Just back from DrupalCon Copenhagen 2010.
Drupal 7 is due for release in October 2010. The Drupal community have their heads down in the final coding sprint before the release. Not the best time for a Drupal conference you might think. But no quite the opposite, in anticipation of this major release and as Drupal approaches 10 years old, the conference looked to the future.
Drupal's growth has been in the not-for-profit sector providing social networking CMS based websites. Amongst Drupal developers there has been a strong sense of community and generally a feeling of doing good in the world. If there was a problem they'd solve it. Amongst users the deal was one of give and take, a proportion of what you gain from the use of Drupal you contribute back to the community.
The opening keynote 'State of Drupal' found Drupal's project leader Dries Buytaert considering where Drupal would be in 10 years. Undeniably the continued growth of Drupal would see the CMS as a web service for many, in the same mould as WordPress. Throughout the conference the user experience was given priority above all else. Mark Boulton, design consultant on D7, described it as having been re-designed principally with accessibility and the end user in mind. Drupal is gearing itself up for a much wider and less geeky uptake. Many conference sessions were designed wtih this purpose in mind. I attended sessions where a show of hands generally revealed a high proportion of attendees were people running Drupal projects for clients and also people wanting to publish their own projects.
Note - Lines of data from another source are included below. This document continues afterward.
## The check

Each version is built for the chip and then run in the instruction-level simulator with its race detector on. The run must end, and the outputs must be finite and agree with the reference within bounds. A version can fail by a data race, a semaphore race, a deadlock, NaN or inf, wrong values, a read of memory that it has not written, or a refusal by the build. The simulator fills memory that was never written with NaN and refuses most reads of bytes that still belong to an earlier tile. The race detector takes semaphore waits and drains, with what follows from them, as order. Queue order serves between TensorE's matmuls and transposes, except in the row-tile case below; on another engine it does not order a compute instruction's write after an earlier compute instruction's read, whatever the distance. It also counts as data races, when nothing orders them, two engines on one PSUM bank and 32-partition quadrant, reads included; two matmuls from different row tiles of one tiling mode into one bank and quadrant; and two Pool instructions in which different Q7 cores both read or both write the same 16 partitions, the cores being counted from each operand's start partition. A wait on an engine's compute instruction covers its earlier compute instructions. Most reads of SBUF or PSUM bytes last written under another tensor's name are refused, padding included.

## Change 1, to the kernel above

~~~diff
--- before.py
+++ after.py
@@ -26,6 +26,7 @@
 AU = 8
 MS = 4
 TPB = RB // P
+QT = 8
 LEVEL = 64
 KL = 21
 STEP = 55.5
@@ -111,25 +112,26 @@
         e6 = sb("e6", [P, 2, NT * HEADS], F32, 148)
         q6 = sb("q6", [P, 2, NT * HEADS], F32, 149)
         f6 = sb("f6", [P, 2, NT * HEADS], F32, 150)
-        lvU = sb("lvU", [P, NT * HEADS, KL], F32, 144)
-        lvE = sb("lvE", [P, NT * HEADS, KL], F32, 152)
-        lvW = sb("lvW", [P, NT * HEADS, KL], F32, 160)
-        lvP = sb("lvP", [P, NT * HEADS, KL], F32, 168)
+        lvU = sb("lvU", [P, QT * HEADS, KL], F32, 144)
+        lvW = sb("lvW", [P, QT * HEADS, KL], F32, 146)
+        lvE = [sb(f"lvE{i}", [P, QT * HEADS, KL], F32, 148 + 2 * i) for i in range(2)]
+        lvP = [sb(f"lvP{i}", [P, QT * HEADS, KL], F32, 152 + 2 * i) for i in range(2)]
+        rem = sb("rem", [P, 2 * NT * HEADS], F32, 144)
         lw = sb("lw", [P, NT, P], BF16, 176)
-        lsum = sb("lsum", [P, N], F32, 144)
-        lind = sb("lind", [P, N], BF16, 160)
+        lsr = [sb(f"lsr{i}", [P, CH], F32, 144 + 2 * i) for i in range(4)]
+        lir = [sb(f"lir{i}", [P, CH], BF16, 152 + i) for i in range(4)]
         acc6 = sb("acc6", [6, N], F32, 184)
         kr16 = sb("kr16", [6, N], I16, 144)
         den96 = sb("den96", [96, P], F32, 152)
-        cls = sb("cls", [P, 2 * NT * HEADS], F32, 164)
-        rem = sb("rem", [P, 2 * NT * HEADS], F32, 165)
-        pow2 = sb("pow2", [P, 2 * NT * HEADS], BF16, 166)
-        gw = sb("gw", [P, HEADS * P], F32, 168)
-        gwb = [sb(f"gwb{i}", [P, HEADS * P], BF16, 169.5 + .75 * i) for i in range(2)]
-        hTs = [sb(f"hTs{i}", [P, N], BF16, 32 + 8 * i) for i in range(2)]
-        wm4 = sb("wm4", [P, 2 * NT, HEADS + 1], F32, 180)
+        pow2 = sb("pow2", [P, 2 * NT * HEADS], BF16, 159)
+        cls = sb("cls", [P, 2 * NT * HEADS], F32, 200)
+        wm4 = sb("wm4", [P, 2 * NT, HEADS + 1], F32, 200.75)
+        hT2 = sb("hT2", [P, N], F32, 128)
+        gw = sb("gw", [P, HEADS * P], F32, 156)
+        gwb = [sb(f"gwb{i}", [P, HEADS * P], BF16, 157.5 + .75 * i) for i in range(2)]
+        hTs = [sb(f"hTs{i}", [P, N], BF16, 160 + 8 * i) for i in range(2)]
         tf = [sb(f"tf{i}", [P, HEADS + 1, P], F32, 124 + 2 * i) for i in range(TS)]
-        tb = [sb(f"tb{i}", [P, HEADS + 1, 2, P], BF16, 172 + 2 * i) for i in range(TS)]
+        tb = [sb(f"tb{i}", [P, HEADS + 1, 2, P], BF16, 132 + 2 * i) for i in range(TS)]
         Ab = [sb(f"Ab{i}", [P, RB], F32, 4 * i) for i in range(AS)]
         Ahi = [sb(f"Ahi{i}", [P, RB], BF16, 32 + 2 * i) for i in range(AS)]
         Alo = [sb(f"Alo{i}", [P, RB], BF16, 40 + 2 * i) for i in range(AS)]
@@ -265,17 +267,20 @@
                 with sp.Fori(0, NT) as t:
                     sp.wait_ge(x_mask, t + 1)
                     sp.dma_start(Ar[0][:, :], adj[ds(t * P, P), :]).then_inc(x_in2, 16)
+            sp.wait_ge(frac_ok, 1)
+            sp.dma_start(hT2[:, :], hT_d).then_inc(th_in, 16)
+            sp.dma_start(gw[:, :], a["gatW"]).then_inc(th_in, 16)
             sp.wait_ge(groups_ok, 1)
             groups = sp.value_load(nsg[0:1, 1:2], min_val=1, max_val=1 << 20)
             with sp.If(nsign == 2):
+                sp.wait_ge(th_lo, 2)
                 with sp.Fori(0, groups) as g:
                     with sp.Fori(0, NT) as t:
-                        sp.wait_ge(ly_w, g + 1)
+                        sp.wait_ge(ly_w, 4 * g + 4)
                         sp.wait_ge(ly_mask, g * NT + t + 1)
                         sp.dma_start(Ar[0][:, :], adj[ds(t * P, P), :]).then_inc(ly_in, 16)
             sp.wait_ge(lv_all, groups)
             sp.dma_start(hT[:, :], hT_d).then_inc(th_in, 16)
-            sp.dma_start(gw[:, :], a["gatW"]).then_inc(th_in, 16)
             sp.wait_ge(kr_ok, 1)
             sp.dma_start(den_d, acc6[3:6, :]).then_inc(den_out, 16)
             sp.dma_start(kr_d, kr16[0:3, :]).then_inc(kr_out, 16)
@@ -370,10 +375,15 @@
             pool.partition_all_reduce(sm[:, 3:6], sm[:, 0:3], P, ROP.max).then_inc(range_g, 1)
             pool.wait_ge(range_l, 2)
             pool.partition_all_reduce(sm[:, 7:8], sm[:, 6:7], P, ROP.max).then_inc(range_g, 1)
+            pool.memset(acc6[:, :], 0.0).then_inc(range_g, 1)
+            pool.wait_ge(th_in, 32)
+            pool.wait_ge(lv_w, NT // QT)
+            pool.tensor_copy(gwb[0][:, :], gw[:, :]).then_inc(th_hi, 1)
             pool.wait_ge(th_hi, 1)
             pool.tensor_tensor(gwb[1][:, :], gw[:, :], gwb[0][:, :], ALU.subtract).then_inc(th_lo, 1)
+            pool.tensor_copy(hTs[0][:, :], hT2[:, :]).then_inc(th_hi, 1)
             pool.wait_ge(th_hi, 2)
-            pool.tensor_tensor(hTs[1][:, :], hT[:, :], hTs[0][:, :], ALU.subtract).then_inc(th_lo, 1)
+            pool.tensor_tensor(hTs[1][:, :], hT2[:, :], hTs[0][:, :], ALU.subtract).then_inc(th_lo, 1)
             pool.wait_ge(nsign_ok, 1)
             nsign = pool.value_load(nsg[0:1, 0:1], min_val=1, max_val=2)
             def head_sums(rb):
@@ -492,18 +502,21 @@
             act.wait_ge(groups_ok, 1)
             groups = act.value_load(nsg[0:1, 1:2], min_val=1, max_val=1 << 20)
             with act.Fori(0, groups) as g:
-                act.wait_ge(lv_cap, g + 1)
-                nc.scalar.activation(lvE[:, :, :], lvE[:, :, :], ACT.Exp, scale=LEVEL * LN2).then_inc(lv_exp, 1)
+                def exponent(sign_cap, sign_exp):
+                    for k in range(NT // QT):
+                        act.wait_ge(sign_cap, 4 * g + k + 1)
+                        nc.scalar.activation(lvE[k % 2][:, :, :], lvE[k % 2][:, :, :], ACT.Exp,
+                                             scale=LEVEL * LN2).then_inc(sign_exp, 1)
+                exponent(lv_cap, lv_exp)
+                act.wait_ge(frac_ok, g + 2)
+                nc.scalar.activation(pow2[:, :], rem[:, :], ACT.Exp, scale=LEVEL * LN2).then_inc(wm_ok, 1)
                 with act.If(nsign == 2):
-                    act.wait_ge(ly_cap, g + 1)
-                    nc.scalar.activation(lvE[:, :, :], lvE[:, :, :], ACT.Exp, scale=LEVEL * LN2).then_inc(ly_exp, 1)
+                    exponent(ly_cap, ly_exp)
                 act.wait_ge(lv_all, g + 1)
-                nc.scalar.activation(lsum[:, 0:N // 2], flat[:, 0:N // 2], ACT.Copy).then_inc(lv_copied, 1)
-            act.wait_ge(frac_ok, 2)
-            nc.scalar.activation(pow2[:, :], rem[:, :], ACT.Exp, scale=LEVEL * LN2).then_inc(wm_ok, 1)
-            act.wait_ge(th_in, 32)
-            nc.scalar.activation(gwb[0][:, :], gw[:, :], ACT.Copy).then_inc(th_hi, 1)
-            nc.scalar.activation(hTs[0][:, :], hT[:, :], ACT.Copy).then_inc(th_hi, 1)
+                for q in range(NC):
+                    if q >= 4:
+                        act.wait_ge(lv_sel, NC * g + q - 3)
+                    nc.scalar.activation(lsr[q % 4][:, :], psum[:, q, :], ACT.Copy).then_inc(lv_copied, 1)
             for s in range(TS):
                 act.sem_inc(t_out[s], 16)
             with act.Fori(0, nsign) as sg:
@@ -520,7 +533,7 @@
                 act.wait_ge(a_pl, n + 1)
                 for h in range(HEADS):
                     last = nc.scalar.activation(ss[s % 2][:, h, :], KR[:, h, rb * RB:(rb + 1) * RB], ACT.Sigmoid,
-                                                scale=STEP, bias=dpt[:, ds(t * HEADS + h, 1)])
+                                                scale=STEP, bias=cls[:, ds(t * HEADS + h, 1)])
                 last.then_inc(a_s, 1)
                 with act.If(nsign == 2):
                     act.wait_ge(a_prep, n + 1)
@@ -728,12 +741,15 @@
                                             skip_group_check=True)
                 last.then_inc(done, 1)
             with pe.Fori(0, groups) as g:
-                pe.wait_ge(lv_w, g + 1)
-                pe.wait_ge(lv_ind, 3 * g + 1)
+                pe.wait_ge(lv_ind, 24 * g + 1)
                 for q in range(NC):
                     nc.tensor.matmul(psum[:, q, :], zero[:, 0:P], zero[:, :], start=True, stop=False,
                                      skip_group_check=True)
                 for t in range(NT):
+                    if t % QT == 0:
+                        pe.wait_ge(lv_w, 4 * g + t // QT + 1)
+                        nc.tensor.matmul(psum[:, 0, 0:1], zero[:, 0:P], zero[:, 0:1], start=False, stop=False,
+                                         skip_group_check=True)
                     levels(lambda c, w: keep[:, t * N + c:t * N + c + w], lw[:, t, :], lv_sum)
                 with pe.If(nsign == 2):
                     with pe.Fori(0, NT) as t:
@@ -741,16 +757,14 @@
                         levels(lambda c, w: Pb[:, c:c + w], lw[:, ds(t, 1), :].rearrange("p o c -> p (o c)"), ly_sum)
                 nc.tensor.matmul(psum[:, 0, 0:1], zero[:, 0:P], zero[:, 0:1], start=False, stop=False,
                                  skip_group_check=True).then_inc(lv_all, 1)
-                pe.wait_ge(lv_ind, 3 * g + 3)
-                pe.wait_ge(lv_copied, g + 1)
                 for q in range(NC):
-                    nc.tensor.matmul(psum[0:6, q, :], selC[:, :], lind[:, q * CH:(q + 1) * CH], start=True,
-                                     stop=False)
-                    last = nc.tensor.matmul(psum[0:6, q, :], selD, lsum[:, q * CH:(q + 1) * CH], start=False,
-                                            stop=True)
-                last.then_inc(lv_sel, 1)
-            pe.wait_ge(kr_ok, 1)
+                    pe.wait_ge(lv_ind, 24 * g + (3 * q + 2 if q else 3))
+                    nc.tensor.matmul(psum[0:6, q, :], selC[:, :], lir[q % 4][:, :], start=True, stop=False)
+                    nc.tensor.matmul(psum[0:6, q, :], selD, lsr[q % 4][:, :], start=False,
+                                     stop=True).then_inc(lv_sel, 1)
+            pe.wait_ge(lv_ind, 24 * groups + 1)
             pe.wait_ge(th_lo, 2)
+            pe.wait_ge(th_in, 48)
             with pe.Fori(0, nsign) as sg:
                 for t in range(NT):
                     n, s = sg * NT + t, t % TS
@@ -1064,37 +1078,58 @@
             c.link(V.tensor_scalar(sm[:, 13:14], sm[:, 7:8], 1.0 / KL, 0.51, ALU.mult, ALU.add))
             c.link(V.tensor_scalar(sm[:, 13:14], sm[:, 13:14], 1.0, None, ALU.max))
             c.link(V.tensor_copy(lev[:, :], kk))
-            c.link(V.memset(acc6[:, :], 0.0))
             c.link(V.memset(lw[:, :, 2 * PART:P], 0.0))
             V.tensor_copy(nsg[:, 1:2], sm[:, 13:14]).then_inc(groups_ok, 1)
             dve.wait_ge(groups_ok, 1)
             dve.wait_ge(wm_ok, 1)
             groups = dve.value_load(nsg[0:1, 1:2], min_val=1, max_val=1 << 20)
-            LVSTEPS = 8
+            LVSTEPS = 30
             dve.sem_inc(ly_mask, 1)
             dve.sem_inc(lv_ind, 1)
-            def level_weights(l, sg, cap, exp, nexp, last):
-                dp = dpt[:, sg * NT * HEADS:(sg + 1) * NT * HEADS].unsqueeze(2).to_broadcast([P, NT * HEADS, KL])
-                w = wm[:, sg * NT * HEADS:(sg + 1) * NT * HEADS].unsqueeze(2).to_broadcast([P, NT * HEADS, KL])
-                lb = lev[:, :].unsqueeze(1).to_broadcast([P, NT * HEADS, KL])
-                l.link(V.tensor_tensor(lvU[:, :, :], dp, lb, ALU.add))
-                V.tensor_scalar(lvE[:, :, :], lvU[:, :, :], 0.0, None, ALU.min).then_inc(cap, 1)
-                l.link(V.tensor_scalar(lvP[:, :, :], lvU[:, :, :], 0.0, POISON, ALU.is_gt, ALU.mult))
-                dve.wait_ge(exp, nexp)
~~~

So here we were at a conference where the core team of Drupal developers, all volunteers, were solving the last remaining critical bugs, an enormous task, necessary for the release of D7. At the same time the attention of the conference was with those who would be using the product and their requirements. There was a sense that developers were no longer principally developing for themselves but for the user. A thankless task comes to mind.
Surely a conflict of interest lay ahead. The Drupal developer is literally the core of the CMS. How will the opensource developer remain motivated when the corporates are creaming off the product? As Dries Buytaert warned there’ll be a "huge influx of barely competent morons who have no interest in Drupal other than making a fast buck". The model of give and take dissolves.
Of course this is part of a much wider discourse around the sustainability of opensource. This is one of the biggest opensource projects being played out right now. It will be interesting to see how it unfolds and which, if any, business models emerge. Dries Buytaert hinted that Drupal Distributions, co-licensed by developers as super 'premium themes' may be a way forward.
We're already looking forward to DrupalCon London 2011.